A Low Affinity Vasopressin V2-Receptor in Inherited Nephrogenic Diabetes Insipidus

Title: A Low Affinity Vasopressin V2-Receptor in Inherited Nephrogenic Diabetes Insipidus
Authors: Luzius, Heike; Jans, David A.; Grunbaum, Ernst-Gunther; Moritz, Andreas; Rascher, MD, Wolfgang; Fahrenholz, Falk
Publisher: Journal of Receptor Research
Date Published: January 01, 1992
Reference Number: 311
Congenital nephrogenic diabetes insipidus (NDI) is an X-linked inherited disorder characterized by renal resistance to the antidiuretic hormonal action of vasopressin. This study describes the molecular basis of nephrogenic diabetes insipidus in a dog family. Kidney membranes prepared from NDI-affected male huskies were examined for vasopressin binding and response. Compared to membranes from unaffected canines, those from the kidney inner medulla of NDI-dogs possessed normal V2-receptor numbers, but with 10-fold lower affinity for [Arg8] vasopressin (AVP). Adenylate cyclase stimulation by AVP in contrast to that by forskolin or GTP-analogues was similarly reduced in a dose responsive manner. The NDI-affected dogs showed antidiuretic responses to very high doses of V2-specific agonists, consistent with their possessing V2-receptors of lower affinity. Prolonged treatment with V2-agonists, 1-deamino [D-Arg8] VP (dDAVP) and 1-deamino [Val4, Sar7] AVP (dVSAVP), rendered the NDI-affected dogs near normal in terms of water intake and urine osmolality.

This translation by the NDI Foundation is to assist the lay reader. To provide a clear, accessible interpretation of the original article, we eliminated or simplified some technical detail and complicated scientific language. We concentrated our translation on those aspects of the article dealing directly with NDI. The NDI Foundation thanks the researchers for their work toward understanding and more effectively treating this disorder.
© Copyright NDI Foundation 2007 (JC)

Luzius, et al., describe the research they did to characterize the molecular basis of nephrogenic diabetes insipidus (NDI) in a family of huskies. The mother dog gave birth to three NDI-affected male pups, one unaffected male pup, one normal female pup, and one female who carried the gene responsible for NDI.

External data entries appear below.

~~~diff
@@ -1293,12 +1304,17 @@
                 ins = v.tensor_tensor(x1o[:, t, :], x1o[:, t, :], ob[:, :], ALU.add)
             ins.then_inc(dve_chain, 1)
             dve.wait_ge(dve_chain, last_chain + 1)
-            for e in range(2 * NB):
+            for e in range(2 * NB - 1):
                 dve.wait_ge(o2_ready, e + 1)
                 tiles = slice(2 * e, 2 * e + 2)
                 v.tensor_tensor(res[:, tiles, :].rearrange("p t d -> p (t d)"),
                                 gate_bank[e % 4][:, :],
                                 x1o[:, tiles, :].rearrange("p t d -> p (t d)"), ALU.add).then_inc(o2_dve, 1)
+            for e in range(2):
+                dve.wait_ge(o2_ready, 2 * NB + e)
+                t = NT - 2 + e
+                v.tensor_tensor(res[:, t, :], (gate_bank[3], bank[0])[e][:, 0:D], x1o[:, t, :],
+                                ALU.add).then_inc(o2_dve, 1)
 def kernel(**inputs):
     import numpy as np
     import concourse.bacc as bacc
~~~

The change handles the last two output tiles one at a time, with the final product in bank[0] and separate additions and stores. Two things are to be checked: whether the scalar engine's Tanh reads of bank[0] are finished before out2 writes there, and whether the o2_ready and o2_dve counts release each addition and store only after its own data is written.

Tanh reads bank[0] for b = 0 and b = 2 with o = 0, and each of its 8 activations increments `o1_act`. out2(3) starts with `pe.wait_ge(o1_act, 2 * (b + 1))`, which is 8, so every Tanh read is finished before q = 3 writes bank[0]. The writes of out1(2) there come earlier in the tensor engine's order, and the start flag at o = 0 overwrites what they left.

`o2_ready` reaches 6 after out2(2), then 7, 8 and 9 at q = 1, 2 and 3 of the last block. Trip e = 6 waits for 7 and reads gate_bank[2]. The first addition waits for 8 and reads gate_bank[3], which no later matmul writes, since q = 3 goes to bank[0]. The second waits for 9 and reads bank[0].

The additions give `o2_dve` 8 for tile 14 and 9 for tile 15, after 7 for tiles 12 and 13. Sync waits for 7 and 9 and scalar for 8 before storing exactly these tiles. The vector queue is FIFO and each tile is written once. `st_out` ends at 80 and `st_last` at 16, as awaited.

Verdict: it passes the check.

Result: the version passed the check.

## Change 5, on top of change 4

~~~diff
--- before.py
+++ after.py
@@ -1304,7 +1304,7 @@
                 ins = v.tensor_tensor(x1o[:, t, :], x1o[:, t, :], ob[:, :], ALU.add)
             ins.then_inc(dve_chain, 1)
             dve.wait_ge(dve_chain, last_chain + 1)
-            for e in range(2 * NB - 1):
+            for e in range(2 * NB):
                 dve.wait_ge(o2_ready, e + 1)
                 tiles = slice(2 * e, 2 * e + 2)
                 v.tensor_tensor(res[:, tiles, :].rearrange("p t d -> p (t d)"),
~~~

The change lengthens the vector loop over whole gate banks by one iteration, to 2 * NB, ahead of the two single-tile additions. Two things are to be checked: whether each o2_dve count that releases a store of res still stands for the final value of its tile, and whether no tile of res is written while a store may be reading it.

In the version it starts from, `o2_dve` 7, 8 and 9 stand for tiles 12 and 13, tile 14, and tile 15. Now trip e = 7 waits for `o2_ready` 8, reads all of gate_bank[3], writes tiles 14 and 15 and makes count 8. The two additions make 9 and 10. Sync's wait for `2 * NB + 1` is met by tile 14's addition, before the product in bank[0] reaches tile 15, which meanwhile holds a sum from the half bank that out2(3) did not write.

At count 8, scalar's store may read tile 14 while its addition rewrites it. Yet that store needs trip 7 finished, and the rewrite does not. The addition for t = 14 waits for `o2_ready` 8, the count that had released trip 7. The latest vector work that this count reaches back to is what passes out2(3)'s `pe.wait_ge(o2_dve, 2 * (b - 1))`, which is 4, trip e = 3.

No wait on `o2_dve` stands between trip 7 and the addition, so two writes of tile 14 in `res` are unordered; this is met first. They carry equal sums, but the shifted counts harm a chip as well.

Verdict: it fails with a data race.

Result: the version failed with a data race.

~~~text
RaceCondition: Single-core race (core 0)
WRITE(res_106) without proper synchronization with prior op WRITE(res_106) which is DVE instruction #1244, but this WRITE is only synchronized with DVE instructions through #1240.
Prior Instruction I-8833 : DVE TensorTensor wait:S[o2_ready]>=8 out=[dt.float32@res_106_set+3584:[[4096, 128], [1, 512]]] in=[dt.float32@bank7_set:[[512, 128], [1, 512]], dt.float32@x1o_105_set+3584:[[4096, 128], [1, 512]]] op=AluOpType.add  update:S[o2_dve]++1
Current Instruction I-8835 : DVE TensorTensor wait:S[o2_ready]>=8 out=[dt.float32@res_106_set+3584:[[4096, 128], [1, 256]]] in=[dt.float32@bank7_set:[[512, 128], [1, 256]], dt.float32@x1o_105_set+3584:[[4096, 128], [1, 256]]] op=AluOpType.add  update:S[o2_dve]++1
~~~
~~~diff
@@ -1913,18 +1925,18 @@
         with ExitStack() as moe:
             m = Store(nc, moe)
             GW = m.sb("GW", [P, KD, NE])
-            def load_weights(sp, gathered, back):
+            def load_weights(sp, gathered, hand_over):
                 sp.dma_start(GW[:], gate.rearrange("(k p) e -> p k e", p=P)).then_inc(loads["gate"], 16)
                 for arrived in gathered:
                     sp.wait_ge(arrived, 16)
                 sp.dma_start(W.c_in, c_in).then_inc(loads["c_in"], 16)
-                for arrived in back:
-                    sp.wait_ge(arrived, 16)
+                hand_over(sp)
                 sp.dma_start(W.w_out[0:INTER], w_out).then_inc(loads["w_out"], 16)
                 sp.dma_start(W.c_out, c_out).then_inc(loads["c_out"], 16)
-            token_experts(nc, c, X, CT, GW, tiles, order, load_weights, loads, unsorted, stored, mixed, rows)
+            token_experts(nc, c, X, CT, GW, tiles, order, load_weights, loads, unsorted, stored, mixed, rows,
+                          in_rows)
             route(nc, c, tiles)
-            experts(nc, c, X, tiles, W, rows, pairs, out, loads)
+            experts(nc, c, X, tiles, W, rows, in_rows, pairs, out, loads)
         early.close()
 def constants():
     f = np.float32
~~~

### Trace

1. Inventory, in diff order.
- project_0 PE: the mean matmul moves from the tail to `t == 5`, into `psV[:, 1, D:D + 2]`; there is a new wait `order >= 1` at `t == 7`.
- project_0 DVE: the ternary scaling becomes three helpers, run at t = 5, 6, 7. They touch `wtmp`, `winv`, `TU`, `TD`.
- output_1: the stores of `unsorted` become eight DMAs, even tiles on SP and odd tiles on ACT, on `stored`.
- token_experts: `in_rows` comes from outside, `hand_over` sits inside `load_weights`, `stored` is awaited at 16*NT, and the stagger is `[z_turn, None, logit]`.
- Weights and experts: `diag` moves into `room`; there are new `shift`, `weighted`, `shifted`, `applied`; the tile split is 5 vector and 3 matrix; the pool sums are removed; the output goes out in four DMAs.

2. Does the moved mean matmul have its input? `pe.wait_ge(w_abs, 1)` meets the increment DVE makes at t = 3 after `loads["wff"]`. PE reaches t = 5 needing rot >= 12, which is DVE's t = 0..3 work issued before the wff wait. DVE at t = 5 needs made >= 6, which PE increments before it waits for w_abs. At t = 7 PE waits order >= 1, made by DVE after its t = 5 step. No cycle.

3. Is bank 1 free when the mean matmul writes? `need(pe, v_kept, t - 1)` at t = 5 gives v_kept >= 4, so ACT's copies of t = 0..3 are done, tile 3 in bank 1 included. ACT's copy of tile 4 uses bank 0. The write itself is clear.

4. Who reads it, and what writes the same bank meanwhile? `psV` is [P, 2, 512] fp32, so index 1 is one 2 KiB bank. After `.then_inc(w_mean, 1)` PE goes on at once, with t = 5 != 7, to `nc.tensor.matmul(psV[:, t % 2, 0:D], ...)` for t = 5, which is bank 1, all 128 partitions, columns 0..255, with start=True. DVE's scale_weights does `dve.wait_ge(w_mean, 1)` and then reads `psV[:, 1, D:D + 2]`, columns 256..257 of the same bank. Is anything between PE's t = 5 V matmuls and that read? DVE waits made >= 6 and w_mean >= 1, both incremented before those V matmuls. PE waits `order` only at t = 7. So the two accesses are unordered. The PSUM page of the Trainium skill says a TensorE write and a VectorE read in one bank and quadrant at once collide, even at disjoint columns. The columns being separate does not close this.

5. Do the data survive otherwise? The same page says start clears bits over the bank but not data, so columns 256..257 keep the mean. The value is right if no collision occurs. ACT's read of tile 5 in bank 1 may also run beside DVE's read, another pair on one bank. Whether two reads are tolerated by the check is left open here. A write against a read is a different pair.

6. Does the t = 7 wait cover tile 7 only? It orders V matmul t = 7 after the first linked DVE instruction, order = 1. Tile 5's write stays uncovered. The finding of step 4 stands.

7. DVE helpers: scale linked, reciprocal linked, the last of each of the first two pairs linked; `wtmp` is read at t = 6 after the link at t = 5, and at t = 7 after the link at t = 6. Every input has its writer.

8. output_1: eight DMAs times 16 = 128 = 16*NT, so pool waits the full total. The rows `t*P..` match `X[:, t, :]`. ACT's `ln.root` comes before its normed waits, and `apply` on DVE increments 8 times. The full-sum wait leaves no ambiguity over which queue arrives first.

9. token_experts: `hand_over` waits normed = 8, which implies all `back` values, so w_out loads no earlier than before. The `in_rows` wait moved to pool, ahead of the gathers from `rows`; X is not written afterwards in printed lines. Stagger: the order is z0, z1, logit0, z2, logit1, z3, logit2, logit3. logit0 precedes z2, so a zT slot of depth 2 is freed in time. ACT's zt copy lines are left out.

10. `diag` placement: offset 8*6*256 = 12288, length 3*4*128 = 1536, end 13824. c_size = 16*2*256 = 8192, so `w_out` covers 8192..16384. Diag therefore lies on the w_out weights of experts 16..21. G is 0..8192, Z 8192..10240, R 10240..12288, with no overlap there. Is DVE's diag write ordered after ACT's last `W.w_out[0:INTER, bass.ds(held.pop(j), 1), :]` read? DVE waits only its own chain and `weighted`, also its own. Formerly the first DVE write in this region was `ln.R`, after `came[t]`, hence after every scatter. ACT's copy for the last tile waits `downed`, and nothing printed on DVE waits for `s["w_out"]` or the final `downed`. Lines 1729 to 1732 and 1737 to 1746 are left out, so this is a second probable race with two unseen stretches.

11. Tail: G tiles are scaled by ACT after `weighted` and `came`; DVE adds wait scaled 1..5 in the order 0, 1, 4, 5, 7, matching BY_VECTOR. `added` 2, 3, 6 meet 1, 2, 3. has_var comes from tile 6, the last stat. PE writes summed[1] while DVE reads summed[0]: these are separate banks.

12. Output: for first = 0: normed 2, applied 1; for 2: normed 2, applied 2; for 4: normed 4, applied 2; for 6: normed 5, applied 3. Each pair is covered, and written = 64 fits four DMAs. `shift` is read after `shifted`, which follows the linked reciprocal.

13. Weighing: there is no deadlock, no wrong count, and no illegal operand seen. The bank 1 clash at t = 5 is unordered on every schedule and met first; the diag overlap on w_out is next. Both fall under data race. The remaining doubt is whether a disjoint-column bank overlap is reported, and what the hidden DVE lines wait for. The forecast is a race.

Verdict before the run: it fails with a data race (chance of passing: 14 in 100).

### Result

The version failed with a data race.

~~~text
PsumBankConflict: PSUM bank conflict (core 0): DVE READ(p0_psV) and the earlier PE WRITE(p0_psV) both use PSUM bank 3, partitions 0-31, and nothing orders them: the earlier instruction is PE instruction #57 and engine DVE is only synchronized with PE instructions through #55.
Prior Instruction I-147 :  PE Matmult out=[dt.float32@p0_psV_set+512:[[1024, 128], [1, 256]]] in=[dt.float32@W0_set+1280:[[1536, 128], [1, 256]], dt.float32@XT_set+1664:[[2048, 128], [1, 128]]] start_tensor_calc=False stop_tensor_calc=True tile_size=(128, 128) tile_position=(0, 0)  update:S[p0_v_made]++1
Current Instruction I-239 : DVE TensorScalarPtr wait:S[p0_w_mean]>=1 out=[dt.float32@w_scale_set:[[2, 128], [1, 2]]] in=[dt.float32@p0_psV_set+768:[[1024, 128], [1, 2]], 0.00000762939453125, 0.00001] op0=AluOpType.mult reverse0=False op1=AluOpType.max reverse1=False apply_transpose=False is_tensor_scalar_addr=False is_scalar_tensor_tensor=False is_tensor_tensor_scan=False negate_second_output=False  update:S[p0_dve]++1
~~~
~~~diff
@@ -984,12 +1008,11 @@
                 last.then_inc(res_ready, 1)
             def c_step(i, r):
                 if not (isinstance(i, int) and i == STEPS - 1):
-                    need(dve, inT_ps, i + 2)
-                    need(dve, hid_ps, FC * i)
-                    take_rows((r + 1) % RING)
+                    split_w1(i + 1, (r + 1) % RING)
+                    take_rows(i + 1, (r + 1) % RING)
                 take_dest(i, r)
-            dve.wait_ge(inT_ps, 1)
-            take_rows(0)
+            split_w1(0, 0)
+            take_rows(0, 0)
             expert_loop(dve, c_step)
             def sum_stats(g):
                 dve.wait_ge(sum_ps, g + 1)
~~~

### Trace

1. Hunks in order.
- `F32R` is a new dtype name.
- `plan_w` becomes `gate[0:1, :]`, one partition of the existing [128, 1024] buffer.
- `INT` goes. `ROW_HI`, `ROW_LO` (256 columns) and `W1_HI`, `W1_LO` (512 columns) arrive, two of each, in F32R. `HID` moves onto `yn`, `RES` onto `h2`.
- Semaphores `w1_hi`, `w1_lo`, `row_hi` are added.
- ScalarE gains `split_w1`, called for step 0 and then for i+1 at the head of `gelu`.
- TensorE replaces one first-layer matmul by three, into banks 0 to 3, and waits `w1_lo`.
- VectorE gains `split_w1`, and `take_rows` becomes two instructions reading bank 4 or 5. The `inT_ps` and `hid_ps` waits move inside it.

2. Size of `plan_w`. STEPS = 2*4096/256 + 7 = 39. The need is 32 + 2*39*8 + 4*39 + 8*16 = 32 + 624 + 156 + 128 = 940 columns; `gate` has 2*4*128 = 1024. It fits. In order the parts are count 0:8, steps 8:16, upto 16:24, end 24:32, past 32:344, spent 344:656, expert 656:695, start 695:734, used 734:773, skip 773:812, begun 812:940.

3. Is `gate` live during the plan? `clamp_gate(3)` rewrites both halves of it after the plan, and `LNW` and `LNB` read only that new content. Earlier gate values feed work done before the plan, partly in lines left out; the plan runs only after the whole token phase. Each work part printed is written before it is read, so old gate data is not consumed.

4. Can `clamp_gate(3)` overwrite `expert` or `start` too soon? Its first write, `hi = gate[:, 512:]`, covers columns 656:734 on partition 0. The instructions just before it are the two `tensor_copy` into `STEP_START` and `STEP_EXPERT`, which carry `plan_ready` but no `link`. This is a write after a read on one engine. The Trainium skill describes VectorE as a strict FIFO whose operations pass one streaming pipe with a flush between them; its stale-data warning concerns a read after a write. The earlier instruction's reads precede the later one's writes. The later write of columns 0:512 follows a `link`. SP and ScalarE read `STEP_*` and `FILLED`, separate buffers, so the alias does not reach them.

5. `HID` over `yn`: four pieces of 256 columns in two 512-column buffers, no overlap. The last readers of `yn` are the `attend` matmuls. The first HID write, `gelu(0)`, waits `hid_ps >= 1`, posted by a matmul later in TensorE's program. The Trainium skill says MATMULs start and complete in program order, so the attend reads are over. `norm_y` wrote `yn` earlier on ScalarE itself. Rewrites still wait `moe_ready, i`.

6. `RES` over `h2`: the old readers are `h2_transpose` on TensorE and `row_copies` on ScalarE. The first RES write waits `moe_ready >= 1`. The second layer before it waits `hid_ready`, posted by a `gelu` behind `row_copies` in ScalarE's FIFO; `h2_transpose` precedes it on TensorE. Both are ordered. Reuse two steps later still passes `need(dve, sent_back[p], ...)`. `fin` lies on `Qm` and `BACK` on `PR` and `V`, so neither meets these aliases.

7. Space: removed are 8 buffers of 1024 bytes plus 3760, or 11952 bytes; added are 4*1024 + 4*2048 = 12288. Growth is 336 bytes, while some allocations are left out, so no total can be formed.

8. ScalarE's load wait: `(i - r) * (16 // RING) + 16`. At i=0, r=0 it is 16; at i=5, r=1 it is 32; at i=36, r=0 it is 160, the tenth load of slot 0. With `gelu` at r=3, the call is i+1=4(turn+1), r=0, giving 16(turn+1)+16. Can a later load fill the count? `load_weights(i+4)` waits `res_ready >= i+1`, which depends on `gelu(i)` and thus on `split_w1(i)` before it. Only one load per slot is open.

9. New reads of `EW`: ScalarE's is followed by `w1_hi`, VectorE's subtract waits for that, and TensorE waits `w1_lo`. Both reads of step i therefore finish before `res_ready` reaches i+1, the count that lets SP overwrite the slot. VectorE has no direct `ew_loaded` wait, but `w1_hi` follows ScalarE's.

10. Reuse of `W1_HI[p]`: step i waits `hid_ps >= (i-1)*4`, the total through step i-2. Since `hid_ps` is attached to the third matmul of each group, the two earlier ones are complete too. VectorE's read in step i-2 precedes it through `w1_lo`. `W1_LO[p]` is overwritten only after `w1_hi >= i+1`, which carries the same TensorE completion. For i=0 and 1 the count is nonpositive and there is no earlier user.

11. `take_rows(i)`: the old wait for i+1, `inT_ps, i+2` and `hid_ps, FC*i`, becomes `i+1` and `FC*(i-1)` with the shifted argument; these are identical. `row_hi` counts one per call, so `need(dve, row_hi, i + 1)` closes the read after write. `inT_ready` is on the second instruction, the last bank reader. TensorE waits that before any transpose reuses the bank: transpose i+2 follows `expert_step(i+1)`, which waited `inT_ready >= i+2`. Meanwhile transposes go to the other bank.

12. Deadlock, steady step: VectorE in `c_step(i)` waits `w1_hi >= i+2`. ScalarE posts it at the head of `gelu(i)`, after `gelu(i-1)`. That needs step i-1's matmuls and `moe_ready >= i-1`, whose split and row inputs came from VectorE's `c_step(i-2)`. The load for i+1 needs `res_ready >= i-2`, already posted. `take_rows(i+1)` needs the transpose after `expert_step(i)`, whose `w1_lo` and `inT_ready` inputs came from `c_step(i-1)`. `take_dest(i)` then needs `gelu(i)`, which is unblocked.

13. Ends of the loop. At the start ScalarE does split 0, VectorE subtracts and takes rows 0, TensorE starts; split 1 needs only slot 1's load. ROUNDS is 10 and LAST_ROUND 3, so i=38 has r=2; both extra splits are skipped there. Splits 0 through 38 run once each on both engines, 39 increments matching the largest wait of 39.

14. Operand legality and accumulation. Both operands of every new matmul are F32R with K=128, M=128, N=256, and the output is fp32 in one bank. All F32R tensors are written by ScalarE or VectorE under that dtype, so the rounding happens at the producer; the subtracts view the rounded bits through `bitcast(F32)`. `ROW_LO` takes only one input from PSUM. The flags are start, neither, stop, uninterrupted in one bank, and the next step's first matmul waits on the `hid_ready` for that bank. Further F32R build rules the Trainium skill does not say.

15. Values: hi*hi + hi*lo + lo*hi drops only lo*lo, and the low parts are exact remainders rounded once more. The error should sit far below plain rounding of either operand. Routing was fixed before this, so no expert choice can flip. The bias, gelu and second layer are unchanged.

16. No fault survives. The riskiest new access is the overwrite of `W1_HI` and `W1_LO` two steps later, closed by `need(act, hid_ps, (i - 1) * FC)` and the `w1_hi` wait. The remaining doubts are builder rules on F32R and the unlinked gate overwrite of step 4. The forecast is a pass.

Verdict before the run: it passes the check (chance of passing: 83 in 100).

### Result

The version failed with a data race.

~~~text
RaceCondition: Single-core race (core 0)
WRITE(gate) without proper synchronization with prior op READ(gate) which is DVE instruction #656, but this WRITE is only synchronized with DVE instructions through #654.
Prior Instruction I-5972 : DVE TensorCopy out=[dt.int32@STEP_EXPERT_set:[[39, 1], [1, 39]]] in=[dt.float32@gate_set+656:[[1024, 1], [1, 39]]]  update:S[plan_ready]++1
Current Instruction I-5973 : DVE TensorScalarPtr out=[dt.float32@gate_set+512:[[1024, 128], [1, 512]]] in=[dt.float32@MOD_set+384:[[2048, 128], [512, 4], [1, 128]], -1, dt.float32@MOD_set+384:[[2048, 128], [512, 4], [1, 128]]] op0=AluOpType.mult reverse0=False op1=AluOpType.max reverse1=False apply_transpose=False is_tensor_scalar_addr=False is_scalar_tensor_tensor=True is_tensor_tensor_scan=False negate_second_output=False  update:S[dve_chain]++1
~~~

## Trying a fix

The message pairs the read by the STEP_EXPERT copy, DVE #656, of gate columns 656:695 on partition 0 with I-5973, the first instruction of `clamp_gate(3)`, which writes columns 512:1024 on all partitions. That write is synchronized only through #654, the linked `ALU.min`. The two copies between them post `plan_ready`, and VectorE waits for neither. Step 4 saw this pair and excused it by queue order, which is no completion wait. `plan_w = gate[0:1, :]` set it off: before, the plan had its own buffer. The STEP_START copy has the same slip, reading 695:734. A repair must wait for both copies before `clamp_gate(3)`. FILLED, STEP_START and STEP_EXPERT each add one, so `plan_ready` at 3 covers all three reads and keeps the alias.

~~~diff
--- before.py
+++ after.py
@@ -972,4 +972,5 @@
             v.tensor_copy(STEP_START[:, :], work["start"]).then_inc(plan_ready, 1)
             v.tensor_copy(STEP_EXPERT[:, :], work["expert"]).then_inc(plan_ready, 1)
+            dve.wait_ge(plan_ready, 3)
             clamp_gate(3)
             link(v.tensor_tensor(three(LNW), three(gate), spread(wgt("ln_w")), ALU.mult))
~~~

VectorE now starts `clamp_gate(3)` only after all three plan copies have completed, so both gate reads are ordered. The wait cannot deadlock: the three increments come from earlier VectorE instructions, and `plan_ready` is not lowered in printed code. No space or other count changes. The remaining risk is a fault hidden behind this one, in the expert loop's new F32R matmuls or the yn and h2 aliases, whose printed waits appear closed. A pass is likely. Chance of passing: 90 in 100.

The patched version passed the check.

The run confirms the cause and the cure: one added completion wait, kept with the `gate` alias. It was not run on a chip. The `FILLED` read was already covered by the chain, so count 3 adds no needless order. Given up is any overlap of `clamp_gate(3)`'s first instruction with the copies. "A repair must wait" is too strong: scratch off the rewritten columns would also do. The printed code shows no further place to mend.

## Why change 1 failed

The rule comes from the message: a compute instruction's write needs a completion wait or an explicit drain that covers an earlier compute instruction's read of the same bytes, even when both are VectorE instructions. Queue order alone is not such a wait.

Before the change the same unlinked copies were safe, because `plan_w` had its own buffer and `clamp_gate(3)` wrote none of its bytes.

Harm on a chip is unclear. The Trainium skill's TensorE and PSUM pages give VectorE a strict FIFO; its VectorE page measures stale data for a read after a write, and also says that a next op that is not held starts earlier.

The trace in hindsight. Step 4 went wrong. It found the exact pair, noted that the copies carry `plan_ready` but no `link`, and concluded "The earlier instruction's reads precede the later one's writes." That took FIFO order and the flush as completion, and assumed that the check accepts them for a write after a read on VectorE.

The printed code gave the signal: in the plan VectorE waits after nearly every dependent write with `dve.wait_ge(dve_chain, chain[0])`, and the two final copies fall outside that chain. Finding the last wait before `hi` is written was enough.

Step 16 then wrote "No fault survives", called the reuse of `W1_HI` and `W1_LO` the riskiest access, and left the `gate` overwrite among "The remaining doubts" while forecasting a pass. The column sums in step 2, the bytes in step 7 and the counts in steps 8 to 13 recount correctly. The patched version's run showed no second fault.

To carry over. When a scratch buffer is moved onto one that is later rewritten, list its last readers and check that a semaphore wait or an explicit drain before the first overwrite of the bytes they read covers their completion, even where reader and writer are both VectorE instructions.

The authors extracted from two of the NDI pups the kidney membranes containing all the molecular structures involved in initiating and conducting the water reabsorption process, including: the vasopressin-2 receptors, G-proteins, adenylyl cyclase system, cAMP, protein kinase-A and specific water transporting proteins. They prepared the membranes and incubated them with the antidiuretic hormone, arginine vasopressin (AVP), the hormone that initiates the water reabsorption and urine concentrating process. They did this in order to determine the approximate amount of V2Rs and the V2Rs' affinity for AVP. They compared the results to similarly prepared and incubated V2Rs from two dogs not affected with NDI. The authors found that the NDI pups had the normal amount of V2Rs, but that these V2Rs had a 10-fold lower binding affinity for AVP than normal V2Rs.

In contrast, both the experimental and control group kidney membranes showed equally normal stimulation of adenylyl cyclase. This implies normal adenylyl cyclase and G-protein function in the NDI huskies. This indicated that defective V2Rs were responsible for this dog family's NDI. This laboratory study was the platform for the next phase of research which used live animals: two NDI affected husky pups and two normal beagles.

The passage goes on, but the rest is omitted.